Within external ballistics, when the sectional density of a projectile is divided by its coefficient of form (form factor in commercial small arms jargon); it yields the projectile's ballistic coefficient.



Sorry but you're either entering information incorrectly or are mistaken. But the ballistic coefficient of a projectile doesn't change at different altitudes..just air density.

 

[Franklink]

So, please help me understand.

My dumbed down idea of BC has always been that it is a number assigned to a projectile that basically quantifies drag. So, I've thought that factors like barrels that impart more shallow rifling grooves (smooth twist and polygonal) essentially give the pellet a slightly better BC since the pellet doesn't have as pronounced drag-inducing "fins" of rifling cut into it. To better wrap my brain around it, I've kinda formed the ideas that low humidity (fewer water molecules in the air) and high altitude (fewer air molecules) can give a projectile a slightly better BC, again, reducing "drag" the pellet experiences as it makes its way to where it's going.

I thought that BC was highly variable, due to the above listed factors and probably many others. Is it a constant? 

It sounds like you're making the case that my modification of the BC in the ballistics program simply accounts for changing air density. So, the ballistics program's elevation change function appears to not account for actual POI of a known weight projectile traveling at a known speed at known distances.

The air density should be a function of altitude (when shooting here at home that is a constant) and temperature right? I have tweaked the temp settings enough times in various different shooting sessions to know they don't change the trajectory enough to match what my gun is doing.

Hoping to generate some discussion on this as I would really like to understand it better. Also hoping that I don't come across as confrontational. 

 

[Macros]

Reduced air density reduces drag on the projectile. That is the only way that pellet drop can change based on altitude. Therefore it must affect the bc, which is a measure of drag.

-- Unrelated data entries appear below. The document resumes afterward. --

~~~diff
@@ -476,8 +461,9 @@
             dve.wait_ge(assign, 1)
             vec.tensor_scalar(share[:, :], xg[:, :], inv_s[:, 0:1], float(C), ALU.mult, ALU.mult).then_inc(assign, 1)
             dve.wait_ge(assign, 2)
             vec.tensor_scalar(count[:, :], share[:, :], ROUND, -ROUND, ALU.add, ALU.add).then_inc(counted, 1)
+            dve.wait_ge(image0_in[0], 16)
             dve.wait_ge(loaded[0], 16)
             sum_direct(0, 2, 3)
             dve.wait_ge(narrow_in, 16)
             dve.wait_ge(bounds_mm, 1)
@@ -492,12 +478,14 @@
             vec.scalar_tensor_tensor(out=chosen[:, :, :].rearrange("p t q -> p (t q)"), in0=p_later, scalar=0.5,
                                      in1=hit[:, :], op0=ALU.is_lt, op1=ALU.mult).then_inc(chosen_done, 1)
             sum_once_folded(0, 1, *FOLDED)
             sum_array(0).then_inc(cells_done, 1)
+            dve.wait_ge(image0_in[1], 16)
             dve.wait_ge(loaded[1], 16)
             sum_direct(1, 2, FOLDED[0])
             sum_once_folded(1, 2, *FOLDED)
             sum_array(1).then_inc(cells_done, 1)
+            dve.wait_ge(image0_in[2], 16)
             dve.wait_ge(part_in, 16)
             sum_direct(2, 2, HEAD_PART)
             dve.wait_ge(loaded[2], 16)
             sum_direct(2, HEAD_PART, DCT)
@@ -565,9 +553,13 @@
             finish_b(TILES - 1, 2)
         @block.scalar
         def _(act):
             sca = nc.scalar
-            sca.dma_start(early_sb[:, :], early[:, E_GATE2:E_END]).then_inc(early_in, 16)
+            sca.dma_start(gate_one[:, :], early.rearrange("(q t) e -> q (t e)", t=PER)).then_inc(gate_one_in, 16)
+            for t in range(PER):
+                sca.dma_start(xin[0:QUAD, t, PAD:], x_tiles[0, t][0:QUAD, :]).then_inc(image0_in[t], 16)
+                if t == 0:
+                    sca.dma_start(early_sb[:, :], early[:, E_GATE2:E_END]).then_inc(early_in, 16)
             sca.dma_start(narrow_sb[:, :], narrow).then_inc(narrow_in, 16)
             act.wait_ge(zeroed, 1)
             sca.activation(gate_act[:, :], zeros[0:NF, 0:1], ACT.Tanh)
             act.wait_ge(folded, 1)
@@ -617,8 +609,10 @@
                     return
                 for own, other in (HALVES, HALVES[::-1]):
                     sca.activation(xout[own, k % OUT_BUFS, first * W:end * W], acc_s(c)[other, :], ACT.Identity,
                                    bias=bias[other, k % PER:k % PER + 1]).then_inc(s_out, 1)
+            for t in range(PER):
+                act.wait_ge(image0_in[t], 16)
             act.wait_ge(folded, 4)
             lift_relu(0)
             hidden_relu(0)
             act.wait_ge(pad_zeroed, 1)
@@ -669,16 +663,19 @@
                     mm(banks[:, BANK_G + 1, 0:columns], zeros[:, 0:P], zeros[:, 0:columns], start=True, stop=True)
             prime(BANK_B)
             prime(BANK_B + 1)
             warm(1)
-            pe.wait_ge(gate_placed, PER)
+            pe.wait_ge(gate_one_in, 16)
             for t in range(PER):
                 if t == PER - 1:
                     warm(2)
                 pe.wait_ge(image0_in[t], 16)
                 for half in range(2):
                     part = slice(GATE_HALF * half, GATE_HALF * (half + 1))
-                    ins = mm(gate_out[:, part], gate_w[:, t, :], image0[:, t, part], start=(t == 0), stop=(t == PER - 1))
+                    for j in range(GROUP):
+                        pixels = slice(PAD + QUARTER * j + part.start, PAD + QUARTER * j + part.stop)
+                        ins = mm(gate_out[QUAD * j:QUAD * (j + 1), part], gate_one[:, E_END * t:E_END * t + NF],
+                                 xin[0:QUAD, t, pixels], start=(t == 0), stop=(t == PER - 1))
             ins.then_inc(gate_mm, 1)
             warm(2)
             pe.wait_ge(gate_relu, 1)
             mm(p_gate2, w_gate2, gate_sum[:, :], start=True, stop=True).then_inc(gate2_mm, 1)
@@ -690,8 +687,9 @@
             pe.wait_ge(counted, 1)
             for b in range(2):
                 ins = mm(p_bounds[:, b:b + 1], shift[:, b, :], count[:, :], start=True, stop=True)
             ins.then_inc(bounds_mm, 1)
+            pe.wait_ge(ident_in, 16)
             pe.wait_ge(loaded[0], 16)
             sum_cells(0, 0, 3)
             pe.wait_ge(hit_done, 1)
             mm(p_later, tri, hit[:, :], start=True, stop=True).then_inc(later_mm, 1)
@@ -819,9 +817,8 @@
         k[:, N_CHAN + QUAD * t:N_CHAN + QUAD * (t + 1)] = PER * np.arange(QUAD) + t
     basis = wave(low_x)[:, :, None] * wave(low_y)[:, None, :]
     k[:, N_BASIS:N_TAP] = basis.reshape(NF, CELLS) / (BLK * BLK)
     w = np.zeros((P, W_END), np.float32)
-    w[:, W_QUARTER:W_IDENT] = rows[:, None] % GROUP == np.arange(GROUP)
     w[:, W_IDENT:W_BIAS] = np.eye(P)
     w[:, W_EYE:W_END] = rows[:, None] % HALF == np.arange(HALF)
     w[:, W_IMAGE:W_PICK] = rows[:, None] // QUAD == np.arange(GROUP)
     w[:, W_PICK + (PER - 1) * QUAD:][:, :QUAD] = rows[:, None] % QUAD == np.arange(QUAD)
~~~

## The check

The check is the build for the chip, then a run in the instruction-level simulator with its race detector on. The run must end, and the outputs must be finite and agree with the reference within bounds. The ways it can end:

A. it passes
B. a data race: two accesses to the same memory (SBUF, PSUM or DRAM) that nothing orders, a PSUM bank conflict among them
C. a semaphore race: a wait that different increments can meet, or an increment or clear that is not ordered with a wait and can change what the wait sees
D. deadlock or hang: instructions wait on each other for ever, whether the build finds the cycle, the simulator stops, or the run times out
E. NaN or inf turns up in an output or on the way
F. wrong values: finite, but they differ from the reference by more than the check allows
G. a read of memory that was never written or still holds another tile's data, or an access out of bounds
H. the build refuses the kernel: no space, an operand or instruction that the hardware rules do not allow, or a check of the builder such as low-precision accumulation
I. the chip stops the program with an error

Regardless, whether ballistic coefficient 'technically' changes or not (although from everything I've ever read, this is not the case, and from experience, everyone I know who has tested with dual chronographs in my location has significantly higher bc than chairgun gives) would appear moot, especially as chairgun clearly does not correctly account for the degree of change and the only other way to simulate the change is to increase the bc value.

When I go to sea level the chairgun bc works perfectly with no other adjustments, so there is nothing wrong with my other data.

Interesting link regarding this stuff:

http://www.camdenrgc.com/techie/ballistic_effects_of_altitude.htm

 

[JimNM]

FWIW, altitude density is a function of pressure and temperature and humidity. You will note about %3 change per 1000 feet as you rise above sea level at a given humidity, temperature.